Smad6 knockdown restores TGF-β signaling in Pin1 null cells. A, primary lung Fb transfected with control or Smad6-specific siRNA (50 nm) were treated with TGF-β1 for 1 h. Whole cell lysates were immunoblotted with antibodies shown on the right. B, cells were treated as in A, and cytoplasmic (cyt) and nuclear extracts (nuc) were probed with antibodies shown on the right. Lamin B1 served as nuclear marker. C, cells were transfected with Smad6-specific siRNA and then infected with lentiviral vectors containing Smad2/3-responsive luciferase reporter and Renilla-luciferase constitutively active reporter.
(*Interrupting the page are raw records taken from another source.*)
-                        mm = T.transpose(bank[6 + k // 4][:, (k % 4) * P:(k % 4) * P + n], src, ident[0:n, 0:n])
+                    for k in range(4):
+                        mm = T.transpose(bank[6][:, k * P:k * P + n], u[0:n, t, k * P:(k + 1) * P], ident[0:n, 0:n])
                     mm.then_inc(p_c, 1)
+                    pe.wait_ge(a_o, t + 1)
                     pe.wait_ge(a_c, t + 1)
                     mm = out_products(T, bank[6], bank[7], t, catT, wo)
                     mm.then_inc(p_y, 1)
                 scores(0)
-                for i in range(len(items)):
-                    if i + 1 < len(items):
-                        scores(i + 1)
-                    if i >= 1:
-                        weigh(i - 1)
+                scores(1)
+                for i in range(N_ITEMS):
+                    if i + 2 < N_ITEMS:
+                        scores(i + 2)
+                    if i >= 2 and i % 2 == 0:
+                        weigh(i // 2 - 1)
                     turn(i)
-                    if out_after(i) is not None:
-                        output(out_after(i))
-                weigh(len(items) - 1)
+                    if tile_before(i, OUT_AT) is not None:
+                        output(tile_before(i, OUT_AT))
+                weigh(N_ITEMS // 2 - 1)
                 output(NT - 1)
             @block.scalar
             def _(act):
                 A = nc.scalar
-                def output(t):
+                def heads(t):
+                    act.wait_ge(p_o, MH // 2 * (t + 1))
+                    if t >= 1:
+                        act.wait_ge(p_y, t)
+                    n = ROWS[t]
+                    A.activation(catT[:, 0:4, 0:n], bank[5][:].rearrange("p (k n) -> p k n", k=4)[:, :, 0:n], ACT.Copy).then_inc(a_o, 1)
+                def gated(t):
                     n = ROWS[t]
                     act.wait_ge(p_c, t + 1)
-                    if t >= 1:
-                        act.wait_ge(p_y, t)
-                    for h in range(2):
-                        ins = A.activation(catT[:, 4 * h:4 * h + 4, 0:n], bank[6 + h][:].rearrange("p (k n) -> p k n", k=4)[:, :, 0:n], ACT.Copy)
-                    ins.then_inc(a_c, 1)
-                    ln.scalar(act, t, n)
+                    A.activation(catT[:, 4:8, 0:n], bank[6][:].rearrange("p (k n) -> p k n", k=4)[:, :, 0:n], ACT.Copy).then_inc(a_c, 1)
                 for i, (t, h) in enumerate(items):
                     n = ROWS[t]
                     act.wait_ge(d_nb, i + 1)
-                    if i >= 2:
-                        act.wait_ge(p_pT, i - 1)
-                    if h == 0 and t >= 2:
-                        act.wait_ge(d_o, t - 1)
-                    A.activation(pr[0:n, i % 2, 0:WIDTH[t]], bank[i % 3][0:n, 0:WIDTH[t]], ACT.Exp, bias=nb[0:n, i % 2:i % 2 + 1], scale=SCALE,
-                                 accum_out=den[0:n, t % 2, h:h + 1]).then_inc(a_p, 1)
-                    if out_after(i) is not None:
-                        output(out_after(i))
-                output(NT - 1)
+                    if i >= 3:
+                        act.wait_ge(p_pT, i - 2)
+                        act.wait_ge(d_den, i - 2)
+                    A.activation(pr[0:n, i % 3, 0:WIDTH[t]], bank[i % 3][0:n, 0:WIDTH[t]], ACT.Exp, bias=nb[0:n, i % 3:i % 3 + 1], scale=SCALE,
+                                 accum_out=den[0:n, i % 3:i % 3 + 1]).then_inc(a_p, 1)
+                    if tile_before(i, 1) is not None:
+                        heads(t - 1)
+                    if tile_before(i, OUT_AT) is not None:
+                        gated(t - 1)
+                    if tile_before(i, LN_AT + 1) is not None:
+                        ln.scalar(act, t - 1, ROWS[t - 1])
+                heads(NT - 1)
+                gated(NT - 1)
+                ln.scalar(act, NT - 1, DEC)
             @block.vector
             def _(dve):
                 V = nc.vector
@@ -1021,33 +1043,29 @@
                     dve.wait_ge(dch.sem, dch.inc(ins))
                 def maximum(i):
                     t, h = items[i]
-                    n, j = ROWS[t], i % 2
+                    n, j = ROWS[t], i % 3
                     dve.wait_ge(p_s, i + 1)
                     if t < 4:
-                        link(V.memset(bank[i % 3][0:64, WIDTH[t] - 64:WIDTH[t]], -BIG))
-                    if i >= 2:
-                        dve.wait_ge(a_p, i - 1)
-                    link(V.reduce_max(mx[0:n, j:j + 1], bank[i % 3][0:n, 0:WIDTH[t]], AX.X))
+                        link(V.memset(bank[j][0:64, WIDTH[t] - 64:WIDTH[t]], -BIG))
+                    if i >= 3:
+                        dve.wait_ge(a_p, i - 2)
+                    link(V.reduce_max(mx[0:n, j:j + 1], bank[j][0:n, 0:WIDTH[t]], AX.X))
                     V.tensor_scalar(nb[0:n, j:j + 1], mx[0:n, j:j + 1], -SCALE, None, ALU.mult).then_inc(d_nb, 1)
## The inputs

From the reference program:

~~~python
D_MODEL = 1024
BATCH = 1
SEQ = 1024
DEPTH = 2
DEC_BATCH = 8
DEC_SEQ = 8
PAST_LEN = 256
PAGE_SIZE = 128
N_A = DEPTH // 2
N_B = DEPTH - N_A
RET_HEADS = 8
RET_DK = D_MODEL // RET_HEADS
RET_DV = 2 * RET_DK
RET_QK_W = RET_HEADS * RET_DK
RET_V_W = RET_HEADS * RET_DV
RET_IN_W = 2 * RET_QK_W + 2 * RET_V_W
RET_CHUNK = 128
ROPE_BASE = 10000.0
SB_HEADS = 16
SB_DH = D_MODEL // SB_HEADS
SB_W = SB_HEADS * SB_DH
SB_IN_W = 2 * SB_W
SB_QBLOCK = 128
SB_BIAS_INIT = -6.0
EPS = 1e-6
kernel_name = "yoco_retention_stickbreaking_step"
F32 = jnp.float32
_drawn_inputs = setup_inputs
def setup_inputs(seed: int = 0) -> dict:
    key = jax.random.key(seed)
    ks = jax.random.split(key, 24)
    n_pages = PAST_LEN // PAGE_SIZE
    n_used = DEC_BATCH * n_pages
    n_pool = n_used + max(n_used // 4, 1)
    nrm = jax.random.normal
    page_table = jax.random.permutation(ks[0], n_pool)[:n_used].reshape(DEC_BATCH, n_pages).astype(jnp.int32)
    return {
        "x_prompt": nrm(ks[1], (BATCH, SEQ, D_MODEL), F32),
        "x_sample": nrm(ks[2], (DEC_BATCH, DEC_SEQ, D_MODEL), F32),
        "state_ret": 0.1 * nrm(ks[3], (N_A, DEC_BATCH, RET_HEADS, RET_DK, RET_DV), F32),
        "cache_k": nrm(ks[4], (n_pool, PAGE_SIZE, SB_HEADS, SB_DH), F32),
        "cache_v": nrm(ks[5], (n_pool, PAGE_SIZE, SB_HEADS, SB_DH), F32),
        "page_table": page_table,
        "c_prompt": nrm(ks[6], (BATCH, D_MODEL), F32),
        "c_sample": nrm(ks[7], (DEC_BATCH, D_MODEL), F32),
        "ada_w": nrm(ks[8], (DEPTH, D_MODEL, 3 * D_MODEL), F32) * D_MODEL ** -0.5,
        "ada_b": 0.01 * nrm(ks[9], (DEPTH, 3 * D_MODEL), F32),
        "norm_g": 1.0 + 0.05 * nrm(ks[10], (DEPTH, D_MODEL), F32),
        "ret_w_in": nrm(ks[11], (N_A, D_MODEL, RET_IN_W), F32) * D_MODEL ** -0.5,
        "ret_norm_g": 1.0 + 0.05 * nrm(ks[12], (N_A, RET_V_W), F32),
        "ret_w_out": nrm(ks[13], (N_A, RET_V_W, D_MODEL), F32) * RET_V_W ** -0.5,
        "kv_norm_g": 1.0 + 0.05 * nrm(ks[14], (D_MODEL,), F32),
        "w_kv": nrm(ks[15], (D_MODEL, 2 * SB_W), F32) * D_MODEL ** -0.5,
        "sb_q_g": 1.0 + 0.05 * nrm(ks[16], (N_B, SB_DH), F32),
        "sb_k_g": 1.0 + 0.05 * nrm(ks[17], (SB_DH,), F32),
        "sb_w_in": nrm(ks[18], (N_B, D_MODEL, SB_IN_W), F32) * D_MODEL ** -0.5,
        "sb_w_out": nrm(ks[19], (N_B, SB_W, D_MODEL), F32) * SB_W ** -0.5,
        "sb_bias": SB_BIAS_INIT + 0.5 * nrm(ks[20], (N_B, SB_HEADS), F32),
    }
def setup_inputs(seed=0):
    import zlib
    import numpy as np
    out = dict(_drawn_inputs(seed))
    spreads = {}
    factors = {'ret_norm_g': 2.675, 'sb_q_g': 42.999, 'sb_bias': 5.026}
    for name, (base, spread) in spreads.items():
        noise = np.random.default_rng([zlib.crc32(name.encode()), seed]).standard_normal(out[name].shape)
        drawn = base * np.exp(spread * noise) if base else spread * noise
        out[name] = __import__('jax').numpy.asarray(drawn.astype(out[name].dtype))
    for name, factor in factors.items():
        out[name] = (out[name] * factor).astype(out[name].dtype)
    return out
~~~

After 1 day, cultures were treated with vehicle or TGF-β1 (1 ng/ml) for an additional 2 days. Cell lysates were subjected to a luciferase activity assay using the Dual-Luciferase Assay system and normalized to the Renilla-luciferase reporter. Data shown are representative of at least five independent experiments and are expressed as the mean ± S.D. *, p < 0.05. NS, not significant. D, proposed model of Pin1 regulation of TGF-β/Smad signaling (for details, see “Results”).